Nasonex has made a big difference for me, especially since I don't seem to tolerate CPAP well. I'm now functioning, whereas I had a few months after being diagnosed with severe apnea when I could hardly work at all.
posted by lukemeister at 10:32 PM on July 7, 2008


Don't have too much to add to what's been said. I think that the Ambien is worth trying -- I use it when I can't get comfortable with the CPAP. It probably does make the Apnea worse, but if the mask stays on, it's a win, IMHO.

I find the sinus rinse really helpful before bed.

Caffeine is out.
posted by prophetsearcher at 7:03 AM on July 8, 2008


Keep at it. It takes a good while to get used to CPAP and to find a mask and sleep position that works for you. It took me months before I found the right humidity setting, pressure setting, mask, etc, but now I have no problems getting a good night's sleep. Also, things may change over time and you may need to make adjustments. In the winter, I need much more humidity than in the summer. In fact, these days it's so damp in my apartment that I get rainout in my mask and I don't even use the humidifier.

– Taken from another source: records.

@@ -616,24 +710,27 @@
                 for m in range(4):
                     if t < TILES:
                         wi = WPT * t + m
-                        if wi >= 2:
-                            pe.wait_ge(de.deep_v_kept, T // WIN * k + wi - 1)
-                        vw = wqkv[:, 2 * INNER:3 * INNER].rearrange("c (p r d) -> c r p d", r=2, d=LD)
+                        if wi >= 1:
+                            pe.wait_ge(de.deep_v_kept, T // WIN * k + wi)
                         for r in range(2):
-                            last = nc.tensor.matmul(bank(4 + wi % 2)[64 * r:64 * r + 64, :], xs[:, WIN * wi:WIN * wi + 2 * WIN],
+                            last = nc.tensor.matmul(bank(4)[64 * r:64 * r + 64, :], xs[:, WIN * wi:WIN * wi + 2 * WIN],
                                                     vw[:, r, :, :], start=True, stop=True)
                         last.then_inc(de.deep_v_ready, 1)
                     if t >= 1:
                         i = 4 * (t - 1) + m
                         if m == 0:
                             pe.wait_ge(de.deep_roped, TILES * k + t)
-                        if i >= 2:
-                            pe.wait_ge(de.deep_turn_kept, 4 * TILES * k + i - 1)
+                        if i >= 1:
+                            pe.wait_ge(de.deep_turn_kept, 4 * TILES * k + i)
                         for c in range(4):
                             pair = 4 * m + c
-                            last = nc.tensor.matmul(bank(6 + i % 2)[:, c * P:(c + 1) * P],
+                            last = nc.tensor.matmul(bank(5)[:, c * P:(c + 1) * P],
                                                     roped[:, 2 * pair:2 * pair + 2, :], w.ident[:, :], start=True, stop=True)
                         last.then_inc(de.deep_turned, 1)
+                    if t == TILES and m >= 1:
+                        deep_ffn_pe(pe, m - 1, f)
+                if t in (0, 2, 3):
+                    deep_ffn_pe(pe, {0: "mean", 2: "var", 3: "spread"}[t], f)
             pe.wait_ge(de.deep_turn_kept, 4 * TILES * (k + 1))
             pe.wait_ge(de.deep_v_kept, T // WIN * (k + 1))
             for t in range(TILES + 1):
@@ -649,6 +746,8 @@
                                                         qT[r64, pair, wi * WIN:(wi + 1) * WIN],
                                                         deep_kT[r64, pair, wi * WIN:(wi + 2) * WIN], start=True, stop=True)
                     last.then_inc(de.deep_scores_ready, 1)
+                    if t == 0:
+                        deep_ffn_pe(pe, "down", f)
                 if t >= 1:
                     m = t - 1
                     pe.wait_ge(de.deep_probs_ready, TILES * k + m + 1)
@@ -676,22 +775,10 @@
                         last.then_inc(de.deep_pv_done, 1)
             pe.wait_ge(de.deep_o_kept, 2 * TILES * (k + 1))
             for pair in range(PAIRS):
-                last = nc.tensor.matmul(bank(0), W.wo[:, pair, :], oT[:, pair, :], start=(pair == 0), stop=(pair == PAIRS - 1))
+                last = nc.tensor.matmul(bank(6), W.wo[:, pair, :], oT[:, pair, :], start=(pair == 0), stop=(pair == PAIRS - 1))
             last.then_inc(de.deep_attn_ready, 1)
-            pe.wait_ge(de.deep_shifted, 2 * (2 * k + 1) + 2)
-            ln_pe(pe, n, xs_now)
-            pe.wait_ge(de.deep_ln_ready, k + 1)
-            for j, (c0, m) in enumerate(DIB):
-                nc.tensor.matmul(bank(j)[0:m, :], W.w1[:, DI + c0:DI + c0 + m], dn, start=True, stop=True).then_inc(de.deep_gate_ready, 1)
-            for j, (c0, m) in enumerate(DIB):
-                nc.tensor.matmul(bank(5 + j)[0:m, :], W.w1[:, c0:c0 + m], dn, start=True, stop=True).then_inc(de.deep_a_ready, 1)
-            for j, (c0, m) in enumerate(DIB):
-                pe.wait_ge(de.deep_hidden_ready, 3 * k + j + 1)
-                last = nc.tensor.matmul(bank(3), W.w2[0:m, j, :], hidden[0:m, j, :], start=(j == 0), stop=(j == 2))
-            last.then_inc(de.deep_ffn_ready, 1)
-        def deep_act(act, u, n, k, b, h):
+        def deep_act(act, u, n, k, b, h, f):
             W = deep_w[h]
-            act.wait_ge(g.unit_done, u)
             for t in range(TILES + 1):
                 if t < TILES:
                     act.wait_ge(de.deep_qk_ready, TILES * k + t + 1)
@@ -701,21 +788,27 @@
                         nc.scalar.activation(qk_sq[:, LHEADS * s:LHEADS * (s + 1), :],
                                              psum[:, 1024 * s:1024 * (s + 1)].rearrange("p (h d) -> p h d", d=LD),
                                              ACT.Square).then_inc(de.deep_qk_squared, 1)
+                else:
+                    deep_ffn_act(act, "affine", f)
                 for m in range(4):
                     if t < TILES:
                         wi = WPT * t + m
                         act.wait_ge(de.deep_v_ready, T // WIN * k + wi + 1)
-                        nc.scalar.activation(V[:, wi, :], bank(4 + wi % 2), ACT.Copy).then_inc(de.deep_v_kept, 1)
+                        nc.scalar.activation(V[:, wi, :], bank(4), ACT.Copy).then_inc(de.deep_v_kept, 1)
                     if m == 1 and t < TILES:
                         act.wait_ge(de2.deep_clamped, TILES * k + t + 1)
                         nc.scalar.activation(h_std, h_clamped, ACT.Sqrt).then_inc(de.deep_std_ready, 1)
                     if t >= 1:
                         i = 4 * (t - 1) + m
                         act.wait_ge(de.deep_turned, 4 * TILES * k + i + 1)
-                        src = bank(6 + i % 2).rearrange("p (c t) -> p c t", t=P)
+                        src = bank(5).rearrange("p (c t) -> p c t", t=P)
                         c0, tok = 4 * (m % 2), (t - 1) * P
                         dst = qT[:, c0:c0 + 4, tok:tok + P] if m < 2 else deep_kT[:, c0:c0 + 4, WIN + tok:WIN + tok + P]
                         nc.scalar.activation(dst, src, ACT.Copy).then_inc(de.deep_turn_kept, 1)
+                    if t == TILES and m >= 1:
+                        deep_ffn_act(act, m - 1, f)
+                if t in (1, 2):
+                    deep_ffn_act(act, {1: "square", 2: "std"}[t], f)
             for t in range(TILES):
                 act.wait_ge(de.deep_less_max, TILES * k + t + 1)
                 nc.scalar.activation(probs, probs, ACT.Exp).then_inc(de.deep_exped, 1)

Good luck with everything. It's hard to get used to, but so worth it.
posted by linuxgrl at 7:18 PM on July 8, 2008


Response by poster: Just thought I'd update ... after talking with the pulmonologist, who agreed that my sleep apnea wasn't severe to the point of me NEEDING the CPAP in order to not die, I returned the CPAP, lost 40 lbs, don't snore anymore, and feel great. I'd go back for a follow-up sleep study to confirm I no longer have sleep apnea, but my pulmonologist didn't really think it was worthwhile since I am sleeping well, feel fine, and have good blood pressure.
posted by tastybrains at 2:22 PM on March 31, 2009 [1 favorite]


Thanks for the update, and I'm glad to hear things are going so well.